TBA (22W125)

Abnormal Liver Blood Tests in Inflammatory Bowel Disease


A.Tony, O.Casey, G.Cullen.


Centre for Colorectal Disease, St.Vincent’s University Hospital


Abnormal liver blood tests in inflammatory bowel disease (IBD) patients are common and may reflect significant co-existing pathology.


To examine the prevalence of abnormal liver blood tests (LFT) in a cohort of IBD patients and assess the extent to which these abnormalities are investigated.

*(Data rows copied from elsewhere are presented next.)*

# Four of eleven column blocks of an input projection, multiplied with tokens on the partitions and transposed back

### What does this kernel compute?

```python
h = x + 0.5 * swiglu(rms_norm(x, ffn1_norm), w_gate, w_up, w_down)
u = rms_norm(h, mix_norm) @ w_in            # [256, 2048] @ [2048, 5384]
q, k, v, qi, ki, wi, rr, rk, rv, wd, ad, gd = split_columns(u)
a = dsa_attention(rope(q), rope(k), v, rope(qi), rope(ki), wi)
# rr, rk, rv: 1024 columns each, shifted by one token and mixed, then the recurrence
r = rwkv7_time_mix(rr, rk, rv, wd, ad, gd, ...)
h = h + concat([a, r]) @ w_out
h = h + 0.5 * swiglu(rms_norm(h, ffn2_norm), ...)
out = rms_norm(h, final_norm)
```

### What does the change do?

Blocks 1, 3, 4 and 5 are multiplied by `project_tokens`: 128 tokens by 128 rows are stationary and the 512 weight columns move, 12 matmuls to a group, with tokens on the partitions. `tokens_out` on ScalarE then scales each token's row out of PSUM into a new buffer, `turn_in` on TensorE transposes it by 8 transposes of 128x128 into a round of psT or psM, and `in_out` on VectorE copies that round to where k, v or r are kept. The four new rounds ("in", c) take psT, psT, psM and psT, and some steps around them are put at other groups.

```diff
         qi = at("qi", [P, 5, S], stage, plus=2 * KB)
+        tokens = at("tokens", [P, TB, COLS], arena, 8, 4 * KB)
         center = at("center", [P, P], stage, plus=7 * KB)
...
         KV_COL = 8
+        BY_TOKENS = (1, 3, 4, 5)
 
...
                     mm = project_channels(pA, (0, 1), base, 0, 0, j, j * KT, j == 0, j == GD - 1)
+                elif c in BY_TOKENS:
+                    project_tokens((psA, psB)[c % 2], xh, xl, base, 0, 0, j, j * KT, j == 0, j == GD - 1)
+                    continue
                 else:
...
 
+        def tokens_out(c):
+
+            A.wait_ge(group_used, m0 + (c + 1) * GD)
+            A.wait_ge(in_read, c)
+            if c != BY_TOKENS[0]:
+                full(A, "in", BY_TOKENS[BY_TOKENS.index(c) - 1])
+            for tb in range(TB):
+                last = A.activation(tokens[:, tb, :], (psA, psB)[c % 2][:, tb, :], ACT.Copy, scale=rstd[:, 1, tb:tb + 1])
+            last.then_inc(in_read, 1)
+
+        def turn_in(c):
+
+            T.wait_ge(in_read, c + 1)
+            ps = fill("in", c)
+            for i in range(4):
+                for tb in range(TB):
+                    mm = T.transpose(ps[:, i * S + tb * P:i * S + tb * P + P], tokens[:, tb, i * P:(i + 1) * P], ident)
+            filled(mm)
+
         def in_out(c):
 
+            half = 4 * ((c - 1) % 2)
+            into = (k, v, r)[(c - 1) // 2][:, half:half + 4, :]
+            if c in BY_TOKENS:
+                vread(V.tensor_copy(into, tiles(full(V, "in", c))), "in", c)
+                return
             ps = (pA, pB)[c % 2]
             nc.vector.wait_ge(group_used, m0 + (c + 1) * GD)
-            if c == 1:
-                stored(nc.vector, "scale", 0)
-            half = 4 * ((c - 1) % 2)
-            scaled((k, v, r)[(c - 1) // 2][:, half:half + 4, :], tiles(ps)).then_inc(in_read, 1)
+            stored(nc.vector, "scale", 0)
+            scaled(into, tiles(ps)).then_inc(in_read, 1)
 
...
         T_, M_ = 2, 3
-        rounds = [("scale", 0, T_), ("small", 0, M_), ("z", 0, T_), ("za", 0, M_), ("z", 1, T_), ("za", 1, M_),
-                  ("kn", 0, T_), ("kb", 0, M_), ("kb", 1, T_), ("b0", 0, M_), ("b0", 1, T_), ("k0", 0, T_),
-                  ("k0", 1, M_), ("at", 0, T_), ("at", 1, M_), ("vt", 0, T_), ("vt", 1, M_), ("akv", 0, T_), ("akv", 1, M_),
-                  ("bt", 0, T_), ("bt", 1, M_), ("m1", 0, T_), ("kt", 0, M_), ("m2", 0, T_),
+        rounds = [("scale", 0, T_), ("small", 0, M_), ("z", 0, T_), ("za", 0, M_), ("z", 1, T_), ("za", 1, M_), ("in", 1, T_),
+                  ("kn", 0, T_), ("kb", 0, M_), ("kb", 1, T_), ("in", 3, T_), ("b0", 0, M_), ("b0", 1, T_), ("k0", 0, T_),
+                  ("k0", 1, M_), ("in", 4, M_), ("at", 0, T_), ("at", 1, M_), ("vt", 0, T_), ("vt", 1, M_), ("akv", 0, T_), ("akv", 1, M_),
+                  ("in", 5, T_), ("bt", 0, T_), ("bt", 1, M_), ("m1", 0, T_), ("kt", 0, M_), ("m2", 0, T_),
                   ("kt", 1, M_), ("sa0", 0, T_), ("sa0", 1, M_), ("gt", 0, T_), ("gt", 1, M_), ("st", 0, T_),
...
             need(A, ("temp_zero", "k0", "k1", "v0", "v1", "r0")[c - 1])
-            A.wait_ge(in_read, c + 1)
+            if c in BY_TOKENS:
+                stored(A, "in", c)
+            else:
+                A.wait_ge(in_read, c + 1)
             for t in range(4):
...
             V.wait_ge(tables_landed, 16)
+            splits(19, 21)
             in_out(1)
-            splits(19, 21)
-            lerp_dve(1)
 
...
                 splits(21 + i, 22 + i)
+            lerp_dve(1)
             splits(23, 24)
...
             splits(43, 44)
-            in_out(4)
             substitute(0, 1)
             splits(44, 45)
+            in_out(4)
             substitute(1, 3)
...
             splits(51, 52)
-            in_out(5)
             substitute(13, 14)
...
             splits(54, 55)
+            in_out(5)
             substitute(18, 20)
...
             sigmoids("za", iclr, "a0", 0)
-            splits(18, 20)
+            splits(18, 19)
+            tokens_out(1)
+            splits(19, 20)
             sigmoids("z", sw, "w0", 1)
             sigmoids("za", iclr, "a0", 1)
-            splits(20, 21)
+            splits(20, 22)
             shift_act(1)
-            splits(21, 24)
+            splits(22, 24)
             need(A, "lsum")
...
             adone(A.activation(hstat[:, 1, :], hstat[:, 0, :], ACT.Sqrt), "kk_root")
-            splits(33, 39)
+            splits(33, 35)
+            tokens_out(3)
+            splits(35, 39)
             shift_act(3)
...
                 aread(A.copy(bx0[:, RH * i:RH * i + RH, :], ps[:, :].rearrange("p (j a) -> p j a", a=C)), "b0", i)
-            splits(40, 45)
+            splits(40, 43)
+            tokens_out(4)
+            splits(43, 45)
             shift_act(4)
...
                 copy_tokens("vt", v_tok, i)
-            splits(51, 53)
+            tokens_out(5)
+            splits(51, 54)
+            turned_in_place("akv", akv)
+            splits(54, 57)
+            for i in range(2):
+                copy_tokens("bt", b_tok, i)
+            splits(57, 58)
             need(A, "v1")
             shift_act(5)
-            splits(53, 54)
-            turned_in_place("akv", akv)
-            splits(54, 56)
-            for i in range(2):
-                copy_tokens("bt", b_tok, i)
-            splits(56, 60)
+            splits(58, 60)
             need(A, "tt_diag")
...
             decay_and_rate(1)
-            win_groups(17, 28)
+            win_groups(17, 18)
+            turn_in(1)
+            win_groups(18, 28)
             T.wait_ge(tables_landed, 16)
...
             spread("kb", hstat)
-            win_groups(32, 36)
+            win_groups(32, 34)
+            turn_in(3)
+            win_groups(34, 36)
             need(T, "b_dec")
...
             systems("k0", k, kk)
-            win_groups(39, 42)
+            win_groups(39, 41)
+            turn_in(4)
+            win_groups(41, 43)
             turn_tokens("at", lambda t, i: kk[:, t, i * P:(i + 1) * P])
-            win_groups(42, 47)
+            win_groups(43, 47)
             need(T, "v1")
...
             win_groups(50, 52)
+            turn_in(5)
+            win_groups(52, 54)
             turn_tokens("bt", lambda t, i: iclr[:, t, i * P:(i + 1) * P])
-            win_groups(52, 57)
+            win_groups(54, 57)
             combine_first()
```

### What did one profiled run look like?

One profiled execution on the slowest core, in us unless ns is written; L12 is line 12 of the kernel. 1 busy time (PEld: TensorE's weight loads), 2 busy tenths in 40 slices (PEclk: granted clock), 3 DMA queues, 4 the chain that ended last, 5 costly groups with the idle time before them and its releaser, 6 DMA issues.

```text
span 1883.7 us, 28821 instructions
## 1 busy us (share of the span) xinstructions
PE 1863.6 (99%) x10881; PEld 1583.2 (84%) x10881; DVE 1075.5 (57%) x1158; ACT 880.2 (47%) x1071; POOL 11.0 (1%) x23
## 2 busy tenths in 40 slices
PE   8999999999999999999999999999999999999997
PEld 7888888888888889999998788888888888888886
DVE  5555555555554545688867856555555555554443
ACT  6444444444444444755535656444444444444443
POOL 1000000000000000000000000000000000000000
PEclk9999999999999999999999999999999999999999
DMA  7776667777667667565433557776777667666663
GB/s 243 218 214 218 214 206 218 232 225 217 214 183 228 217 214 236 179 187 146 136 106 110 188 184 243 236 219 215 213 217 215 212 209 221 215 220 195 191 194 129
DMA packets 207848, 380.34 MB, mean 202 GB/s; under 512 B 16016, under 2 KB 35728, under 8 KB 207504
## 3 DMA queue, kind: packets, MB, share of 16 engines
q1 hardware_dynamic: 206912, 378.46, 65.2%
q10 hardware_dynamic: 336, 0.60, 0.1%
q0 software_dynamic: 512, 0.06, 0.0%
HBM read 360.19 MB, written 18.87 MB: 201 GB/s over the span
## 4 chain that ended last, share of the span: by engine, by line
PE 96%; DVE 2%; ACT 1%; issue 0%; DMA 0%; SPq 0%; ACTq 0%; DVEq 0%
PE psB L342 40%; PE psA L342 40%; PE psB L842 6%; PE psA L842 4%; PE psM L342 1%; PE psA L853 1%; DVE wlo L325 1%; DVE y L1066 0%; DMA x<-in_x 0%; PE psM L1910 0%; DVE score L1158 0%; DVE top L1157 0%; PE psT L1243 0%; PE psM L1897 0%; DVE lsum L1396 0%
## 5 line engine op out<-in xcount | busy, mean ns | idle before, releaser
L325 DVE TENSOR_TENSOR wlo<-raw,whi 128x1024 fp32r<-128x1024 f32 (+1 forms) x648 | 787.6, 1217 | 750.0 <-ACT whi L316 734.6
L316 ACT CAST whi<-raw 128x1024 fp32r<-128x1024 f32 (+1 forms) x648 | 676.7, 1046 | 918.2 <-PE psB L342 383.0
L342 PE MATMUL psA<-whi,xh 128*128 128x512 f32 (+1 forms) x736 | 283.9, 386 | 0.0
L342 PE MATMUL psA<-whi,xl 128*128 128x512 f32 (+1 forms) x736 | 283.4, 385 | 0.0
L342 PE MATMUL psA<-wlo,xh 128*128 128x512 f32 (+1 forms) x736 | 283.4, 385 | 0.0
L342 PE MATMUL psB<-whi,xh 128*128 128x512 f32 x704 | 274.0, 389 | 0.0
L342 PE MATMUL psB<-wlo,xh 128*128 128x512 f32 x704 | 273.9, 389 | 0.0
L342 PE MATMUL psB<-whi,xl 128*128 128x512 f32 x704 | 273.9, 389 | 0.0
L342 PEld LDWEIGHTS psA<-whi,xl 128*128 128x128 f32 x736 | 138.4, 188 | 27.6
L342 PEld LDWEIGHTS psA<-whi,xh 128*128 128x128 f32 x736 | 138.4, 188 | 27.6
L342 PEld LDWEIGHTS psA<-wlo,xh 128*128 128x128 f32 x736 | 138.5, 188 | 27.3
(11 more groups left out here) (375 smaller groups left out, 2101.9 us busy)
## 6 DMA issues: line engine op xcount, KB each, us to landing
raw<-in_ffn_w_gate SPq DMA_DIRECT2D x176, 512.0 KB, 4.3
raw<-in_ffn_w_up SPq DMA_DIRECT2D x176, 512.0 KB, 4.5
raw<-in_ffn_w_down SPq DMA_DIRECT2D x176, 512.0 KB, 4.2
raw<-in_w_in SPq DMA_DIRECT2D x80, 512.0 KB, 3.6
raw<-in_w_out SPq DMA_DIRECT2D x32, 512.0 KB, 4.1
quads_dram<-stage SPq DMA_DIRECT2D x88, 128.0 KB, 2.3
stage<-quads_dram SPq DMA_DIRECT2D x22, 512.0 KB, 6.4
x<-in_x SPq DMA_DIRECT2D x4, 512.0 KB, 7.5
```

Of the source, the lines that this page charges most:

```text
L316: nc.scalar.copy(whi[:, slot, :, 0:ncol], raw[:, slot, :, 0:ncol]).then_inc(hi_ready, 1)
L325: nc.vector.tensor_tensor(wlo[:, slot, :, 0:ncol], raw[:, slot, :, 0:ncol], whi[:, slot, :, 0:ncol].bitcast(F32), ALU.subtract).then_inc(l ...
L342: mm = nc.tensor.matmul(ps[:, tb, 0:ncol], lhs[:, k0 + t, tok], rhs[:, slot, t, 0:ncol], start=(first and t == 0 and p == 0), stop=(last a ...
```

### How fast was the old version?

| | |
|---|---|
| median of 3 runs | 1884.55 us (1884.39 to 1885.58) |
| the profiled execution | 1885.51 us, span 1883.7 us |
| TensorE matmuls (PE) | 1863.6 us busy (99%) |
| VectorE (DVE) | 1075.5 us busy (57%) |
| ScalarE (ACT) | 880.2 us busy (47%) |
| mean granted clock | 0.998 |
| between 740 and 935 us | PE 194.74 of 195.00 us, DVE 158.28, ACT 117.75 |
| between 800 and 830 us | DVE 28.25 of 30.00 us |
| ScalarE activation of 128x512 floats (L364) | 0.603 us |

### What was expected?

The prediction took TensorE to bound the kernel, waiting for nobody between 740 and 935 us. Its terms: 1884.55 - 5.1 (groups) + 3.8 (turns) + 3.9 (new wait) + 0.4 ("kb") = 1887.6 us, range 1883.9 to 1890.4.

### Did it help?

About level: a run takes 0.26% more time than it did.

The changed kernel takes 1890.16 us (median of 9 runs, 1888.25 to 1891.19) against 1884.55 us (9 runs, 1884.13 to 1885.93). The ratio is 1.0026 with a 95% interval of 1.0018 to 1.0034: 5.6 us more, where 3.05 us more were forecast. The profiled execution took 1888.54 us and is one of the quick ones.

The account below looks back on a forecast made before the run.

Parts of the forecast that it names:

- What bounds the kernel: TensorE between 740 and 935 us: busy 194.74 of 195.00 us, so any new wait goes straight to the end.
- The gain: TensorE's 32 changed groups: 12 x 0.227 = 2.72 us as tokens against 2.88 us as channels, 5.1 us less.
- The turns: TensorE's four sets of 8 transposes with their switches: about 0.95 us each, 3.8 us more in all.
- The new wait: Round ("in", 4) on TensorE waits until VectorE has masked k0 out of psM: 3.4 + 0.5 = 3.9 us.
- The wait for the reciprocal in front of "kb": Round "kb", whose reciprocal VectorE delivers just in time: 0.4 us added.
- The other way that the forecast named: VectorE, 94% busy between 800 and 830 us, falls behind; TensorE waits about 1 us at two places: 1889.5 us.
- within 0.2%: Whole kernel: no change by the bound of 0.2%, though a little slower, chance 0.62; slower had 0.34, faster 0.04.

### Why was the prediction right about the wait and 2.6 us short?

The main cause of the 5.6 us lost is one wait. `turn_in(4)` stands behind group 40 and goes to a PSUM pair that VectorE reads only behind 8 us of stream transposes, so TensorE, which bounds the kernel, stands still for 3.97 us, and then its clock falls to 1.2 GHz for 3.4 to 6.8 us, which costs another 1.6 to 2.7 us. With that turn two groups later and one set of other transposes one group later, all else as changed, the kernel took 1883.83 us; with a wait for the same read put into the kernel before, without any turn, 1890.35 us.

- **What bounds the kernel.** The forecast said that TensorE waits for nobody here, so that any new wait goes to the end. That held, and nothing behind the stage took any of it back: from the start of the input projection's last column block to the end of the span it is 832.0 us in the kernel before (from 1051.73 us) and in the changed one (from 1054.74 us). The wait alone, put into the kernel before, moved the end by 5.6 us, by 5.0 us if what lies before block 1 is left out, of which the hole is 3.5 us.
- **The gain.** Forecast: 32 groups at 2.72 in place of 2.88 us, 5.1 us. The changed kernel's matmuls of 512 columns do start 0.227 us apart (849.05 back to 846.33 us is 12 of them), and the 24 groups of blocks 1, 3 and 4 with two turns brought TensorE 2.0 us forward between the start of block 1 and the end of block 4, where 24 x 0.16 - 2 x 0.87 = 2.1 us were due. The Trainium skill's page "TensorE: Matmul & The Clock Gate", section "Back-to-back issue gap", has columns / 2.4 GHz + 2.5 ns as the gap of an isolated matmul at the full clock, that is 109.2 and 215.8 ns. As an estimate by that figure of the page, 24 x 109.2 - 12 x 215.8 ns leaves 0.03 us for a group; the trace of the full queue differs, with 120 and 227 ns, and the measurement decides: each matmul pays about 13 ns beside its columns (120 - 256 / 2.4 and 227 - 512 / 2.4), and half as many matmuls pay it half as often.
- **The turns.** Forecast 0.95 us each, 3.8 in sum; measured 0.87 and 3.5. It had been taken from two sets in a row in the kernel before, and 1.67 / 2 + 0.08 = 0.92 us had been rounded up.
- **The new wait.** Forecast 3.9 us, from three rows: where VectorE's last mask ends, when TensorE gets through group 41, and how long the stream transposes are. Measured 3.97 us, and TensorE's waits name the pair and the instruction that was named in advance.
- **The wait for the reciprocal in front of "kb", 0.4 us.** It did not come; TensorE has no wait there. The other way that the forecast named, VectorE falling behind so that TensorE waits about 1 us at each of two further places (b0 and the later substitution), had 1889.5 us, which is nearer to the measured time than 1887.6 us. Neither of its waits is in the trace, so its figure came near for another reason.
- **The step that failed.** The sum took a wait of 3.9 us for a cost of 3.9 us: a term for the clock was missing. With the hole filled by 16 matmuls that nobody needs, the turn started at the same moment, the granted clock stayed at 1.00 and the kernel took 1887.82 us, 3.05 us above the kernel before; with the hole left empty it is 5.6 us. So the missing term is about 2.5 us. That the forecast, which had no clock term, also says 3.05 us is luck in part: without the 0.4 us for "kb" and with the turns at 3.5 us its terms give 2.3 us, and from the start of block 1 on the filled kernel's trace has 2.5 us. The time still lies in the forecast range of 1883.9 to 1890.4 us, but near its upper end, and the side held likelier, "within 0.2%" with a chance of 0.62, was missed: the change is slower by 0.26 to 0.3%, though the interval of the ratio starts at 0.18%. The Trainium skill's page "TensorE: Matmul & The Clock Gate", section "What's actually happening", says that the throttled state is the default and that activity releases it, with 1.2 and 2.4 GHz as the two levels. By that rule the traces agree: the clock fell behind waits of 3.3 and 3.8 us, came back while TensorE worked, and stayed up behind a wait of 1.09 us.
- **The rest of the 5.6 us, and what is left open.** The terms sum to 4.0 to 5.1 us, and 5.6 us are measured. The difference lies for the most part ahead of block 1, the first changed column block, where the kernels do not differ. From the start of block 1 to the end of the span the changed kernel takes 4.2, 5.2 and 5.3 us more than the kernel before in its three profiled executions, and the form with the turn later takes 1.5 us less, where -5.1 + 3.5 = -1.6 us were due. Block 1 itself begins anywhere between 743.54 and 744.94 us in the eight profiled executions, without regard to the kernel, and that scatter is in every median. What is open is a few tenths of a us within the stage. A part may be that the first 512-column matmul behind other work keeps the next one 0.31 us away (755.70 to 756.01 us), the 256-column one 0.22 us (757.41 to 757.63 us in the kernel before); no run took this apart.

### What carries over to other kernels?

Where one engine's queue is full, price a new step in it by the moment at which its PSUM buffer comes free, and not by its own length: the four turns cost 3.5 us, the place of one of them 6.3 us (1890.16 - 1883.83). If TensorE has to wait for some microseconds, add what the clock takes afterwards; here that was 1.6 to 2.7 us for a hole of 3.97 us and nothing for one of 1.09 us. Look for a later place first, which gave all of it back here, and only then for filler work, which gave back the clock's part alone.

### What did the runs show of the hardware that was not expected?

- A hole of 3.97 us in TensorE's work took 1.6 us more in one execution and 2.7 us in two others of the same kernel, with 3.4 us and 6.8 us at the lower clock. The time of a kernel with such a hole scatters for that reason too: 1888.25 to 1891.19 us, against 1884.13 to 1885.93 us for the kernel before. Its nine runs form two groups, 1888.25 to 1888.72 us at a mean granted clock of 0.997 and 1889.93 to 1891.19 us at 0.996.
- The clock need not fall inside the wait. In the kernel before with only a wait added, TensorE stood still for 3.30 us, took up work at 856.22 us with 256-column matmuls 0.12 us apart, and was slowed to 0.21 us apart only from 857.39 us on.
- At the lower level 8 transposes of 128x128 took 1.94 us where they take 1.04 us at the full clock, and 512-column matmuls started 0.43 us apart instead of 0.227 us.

The LFTs of IBD patients attending the IBD clinic in SVUH between June 2020 and December 2020 were recorded. The data were obtained from the hospital laboratory system and the SVUH IBD database. Abnormal LFTs were defined as an elevation in any liver blood test greater than two times the upper limit of normal. The records of patients with abnormal LFTs were checked for evidence of further investigation of possible underlying liver disease.


Of the 805 patients attending the clinic in the study period, 131 patients had abnormal LFTs (16.3%). 81 were male. The mean duration of IBD was 14.1 years. Elevated ALT was the most common abnormality [42/131(32%)]. 73% (95/131) had a “liver screen” blood series performed and 49% (64/131) had a liver ultrasound. At the time of data collection, 40% (51/131) of patients’ LFTs had normalised. Twelve patients (9%) were diagnosed with primary sclerosing cholangitis.


Three quarters of IBD patients with abnormal liver blood tests in our clinic underwent further investigation with a liver screen and half had basic liver imaging. Improved awareness of the need to check and act on LFT results in the IBD clinic may improve investigation of liver abnormalities and detect potentially significant liver disease.